Says Systematic Balance is Key

Roberto says it’s all about considering the interaction of economic, social, and environmental factors to achieve a systematic balance.

“With this certification, I am better equipped for my field,” says Roberto, who is now based in Chicago. “I hope firms that want to progress their architecture/design towards the future can see how sustainability is now a very important consideration.”

The 12-credit graduate certificate offers three focus areas, including environmental, social, and economic sustainability.

He Sees Return of Nature to Cities

“I strive to learn the true balance of nature and how an optimal functioning future could work, in terms of design overall,” says Roberto, who followed the environmental focus area. “I like to think of the bigger picture. I have a new and growing passion for urban design and sustainable cities, and I see the return of nature into the city in creating a new urban scape.”

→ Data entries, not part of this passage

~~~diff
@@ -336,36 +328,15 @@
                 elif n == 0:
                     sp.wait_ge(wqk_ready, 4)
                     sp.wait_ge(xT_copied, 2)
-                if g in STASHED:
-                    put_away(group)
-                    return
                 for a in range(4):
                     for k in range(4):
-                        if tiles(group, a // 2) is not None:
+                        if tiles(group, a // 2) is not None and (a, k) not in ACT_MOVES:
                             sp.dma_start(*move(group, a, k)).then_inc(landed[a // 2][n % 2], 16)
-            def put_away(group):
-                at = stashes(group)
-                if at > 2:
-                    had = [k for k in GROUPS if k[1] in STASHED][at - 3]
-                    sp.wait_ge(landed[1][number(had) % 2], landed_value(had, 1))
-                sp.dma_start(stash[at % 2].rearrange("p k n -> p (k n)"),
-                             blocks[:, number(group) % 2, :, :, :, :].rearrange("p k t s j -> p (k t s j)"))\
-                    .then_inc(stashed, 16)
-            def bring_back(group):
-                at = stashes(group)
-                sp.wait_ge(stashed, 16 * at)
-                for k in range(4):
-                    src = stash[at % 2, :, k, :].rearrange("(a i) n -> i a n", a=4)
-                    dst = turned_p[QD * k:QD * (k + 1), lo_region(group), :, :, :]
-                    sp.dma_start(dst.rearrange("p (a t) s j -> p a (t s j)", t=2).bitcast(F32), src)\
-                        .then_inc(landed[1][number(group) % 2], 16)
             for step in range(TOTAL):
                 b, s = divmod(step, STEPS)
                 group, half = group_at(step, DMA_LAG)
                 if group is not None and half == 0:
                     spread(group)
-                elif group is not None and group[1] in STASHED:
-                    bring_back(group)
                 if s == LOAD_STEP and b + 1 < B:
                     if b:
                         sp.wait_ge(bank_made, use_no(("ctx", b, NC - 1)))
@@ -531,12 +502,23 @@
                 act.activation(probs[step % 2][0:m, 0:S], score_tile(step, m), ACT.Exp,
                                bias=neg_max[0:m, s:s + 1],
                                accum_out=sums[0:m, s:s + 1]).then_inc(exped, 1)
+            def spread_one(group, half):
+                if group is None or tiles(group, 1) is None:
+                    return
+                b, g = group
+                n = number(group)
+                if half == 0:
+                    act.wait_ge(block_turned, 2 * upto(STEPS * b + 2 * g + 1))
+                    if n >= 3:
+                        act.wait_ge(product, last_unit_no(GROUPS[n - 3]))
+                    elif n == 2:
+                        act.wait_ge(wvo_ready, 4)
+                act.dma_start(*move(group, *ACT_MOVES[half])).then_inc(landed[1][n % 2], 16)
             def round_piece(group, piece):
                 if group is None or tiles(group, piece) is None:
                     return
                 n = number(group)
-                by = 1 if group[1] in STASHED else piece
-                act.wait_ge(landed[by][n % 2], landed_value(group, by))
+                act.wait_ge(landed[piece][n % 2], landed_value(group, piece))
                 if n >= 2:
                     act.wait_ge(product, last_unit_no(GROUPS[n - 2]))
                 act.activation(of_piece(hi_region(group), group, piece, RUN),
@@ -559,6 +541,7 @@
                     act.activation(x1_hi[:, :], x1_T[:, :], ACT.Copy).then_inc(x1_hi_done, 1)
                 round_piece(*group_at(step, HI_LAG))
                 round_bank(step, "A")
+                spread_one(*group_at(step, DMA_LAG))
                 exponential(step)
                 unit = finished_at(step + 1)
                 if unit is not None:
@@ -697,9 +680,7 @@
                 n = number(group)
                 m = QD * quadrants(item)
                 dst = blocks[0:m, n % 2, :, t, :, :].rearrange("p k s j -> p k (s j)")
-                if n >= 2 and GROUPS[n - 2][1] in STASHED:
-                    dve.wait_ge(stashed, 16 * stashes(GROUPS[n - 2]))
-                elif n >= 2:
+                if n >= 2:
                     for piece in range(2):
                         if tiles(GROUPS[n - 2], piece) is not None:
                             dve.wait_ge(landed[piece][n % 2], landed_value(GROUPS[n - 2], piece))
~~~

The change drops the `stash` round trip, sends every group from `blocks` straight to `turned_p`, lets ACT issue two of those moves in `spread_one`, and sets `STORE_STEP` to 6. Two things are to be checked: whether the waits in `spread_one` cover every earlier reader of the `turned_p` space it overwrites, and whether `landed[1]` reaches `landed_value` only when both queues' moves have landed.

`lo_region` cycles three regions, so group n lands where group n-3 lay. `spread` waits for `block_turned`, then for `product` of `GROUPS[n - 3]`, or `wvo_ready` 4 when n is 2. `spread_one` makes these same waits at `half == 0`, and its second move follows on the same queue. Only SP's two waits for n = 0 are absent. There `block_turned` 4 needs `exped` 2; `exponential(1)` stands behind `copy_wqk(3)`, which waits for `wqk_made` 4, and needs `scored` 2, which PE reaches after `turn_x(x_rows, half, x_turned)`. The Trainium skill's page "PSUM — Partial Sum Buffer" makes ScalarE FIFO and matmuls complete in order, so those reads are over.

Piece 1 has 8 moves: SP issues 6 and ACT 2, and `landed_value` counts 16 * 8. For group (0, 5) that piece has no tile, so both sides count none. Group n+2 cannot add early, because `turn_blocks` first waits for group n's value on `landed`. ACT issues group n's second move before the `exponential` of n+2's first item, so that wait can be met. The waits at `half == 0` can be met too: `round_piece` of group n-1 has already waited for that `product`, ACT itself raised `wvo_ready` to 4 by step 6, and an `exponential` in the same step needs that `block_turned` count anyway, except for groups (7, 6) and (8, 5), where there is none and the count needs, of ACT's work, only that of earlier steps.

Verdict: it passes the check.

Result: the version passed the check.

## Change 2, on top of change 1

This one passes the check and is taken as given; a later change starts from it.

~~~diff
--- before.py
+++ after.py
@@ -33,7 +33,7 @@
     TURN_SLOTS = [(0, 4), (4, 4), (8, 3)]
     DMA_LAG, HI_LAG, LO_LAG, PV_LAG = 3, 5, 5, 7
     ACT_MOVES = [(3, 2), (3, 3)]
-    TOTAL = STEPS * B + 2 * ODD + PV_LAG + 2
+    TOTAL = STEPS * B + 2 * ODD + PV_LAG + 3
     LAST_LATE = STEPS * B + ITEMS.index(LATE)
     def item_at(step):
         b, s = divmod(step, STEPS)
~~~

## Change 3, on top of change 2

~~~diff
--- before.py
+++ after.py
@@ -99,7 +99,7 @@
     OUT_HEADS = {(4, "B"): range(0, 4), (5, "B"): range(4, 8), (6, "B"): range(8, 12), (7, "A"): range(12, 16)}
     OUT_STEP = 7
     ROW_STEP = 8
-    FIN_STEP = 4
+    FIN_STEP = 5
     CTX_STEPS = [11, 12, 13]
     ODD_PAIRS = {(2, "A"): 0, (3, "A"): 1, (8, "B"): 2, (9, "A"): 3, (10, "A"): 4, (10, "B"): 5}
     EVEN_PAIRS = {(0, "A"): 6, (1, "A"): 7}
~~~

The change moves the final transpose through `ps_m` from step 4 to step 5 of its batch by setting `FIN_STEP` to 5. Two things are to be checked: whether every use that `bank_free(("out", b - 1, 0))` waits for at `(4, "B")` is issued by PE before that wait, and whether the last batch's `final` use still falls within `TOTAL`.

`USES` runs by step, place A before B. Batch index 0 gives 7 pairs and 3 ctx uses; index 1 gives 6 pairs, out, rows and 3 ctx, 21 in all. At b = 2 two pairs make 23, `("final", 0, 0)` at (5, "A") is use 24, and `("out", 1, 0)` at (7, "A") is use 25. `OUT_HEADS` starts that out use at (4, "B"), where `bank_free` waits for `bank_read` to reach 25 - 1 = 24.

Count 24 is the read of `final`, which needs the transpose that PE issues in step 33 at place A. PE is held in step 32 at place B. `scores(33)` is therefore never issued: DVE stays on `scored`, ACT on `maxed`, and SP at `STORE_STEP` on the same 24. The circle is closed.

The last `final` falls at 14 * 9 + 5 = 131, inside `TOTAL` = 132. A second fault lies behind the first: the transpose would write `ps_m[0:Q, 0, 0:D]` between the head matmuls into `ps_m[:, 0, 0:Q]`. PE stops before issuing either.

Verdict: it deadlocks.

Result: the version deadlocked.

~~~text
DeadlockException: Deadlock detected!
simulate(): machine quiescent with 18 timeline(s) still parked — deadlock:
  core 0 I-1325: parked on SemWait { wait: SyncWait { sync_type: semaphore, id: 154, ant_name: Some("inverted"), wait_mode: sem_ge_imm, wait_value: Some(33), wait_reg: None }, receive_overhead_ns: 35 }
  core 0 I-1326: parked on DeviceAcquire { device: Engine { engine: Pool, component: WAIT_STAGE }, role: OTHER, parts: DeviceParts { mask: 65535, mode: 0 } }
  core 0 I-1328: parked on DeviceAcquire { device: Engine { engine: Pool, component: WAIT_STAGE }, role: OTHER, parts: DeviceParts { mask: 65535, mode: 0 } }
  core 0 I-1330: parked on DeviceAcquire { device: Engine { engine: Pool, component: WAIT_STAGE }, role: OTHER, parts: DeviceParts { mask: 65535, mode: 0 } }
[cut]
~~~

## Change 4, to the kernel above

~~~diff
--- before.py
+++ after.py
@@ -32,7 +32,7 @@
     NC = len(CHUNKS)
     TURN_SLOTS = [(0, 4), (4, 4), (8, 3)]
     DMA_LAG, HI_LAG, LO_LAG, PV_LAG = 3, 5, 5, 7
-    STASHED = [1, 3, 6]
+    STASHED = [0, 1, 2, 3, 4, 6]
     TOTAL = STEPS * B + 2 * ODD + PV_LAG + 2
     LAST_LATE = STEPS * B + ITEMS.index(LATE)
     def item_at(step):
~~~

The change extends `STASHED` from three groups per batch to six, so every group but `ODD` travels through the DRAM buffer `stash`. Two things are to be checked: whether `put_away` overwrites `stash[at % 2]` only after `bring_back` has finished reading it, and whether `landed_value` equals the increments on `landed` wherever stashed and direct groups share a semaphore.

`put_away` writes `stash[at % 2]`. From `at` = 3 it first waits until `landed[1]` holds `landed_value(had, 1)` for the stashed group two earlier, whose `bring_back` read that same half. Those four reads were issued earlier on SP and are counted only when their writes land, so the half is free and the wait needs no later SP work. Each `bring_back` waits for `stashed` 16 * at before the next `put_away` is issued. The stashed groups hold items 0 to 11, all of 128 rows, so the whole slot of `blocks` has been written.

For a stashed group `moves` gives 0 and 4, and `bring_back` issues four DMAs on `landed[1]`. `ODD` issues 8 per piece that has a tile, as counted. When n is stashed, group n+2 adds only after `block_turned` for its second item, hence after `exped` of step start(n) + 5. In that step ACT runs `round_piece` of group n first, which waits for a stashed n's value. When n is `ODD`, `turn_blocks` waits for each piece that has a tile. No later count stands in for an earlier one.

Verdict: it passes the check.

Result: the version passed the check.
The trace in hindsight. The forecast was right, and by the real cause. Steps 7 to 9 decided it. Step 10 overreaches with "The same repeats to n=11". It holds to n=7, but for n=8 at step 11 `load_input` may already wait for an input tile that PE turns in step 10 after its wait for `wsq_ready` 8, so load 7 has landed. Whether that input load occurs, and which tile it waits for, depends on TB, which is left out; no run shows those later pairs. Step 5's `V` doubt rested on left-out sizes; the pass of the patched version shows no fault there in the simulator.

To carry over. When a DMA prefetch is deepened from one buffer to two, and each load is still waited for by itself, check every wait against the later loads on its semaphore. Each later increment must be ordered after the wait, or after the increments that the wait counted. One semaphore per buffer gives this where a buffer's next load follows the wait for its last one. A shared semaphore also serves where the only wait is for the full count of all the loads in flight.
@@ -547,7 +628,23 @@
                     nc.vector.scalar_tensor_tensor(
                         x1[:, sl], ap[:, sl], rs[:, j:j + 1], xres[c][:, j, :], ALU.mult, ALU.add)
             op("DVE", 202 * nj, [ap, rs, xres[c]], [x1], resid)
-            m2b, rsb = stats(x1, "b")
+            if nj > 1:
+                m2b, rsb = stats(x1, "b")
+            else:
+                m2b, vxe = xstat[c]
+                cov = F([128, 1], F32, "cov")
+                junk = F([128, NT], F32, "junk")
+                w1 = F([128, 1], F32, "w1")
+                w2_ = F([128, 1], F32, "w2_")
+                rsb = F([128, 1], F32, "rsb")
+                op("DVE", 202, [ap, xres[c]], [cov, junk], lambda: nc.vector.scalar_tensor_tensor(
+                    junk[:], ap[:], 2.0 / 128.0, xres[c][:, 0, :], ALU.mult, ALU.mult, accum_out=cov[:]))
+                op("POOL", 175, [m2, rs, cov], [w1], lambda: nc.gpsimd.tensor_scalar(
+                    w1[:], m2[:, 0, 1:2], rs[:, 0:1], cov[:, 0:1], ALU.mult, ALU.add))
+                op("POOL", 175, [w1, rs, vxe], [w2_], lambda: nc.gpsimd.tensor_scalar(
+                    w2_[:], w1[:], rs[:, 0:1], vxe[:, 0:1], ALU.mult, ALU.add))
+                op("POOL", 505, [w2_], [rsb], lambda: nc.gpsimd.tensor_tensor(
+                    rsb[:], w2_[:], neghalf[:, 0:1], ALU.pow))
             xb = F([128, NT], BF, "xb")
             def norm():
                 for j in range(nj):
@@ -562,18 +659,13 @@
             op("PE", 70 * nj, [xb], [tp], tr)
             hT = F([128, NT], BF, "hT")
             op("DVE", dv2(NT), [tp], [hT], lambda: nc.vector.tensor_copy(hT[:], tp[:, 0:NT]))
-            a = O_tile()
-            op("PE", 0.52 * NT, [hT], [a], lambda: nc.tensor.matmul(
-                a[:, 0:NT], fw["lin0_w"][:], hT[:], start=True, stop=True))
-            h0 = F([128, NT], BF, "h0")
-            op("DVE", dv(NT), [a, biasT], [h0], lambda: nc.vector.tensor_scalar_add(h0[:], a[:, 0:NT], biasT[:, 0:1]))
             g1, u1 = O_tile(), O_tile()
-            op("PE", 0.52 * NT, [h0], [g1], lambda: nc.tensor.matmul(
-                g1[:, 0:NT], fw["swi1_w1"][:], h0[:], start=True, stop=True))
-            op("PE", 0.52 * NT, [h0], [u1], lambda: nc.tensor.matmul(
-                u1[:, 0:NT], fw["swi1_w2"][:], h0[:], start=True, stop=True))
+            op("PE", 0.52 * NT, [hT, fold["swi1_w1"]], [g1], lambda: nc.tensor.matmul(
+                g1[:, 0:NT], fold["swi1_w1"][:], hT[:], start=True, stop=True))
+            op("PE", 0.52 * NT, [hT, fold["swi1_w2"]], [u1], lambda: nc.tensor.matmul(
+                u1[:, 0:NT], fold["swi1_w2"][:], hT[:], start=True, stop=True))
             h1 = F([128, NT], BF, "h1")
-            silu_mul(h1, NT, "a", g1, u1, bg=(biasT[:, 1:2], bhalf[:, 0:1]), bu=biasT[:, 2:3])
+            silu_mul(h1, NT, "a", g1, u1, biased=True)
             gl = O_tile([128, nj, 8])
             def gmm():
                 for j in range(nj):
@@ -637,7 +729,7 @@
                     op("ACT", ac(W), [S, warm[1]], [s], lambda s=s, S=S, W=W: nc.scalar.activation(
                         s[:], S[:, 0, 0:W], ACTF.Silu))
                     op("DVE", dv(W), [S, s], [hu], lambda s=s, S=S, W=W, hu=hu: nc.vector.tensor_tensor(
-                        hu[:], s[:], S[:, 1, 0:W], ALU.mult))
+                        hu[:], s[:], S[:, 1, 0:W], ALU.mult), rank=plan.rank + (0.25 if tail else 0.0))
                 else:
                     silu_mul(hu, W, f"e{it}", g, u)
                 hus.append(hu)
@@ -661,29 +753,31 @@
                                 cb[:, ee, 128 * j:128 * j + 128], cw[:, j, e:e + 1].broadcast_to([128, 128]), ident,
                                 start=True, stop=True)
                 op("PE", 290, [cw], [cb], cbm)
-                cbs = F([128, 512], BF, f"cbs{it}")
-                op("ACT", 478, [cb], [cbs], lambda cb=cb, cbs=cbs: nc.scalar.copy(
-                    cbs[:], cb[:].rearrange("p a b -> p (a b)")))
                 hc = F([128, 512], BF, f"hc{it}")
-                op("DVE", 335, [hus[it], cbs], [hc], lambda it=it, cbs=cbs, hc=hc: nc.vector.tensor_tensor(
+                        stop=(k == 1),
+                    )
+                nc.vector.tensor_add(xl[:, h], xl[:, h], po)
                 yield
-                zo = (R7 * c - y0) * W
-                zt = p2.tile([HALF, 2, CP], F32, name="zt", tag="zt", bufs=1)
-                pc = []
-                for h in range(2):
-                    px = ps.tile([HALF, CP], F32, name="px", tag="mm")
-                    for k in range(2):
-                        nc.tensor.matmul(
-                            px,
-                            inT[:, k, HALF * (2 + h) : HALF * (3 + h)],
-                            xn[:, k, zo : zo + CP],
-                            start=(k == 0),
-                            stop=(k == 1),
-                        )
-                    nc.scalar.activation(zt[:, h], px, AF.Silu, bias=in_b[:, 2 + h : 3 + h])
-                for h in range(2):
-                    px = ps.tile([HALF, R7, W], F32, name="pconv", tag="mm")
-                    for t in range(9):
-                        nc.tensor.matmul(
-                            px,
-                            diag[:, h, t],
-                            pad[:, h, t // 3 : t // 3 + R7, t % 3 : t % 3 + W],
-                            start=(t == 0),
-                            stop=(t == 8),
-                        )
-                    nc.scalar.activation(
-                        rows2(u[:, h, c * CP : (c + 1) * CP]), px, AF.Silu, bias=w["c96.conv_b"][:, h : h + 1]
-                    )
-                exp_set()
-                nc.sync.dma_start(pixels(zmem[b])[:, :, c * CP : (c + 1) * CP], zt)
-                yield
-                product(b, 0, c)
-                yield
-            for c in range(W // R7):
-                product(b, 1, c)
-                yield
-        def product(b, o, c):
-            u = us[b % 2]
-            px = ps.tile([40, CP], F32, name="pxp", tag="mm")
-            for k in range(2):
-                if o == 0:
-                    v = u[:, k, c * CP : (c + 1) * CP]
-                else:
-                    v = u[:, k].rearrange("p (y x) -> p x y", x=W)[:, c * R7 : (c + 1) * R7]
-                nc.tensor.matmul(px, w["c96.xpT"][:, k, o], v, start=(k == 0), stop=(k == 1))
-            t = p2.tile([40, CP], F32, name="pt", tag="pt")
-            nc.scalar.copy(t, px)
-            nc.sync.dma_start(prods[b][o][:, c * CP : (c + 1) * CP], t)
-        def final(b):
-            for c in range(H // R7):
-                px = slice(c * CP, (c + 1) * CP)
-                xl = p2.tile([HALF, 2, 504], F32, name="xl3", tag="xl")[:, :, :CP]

For his bachelor’s thesis, entitled The Self-Sustaining City, he designed a mixed-use high-rise in the Lincoln Yards development in Chicago, Illinois. The thesis “explored the design of self-sufficient eco-blocks as an approach for cities to reduce the energy and resource footprint with the urban landscape.”

“Future is in Adaptable Designs”

“As our future depends on the existence of this planet, we designers and architects must strive to make our designs more adaptable and caring towards our planet, the people, and its economy,” says Roberto. “I firmly believe that the future of my field is in producing more mixed-use options, especially in an urban environment.”

He believes the program gave him “a greater knowledge and appreciation of how our world works and how there seems to be a balance that we must seek in terms of a sustainable future.”

Roberto particularly appreciated courses in ecological systems, material resources and waste, food systems, and energy resources.

Sustainability Courses Run for Five Weeks

Unlike many courses, graduate certificate courses in sustainability run for five weeks and provide one credit per course.

“Although the classes were only one credit, the work load was close to a normal three-credit elective course one would take on campus,” says Roberto, who finished the certificate in just three semesters.

“These courses have helped open my eyes to precedents in each field, their progression towards reducing waste and becoming more renewable to benefit the natural systems of this planet,” he says.

Roberto admits to being a dreamer.

He Imagines the Impossible

“My imagination always loves to wander, to imagine the ‘impossible.’ I look up to many famous designers/architects across the globe and hope that one day, I can be amongst the list of great designers in this world,” he says.

Not that he’s seeking a lifestyle of power and riches.

“I wouldn’t be where I am today without my faith in God, my mentors, and my family and friends,” he says. “I hope that one day, I can look back and say that a program like this is what started it all and how it has not only made an impact on my own life, but the life of others as well as the planet.”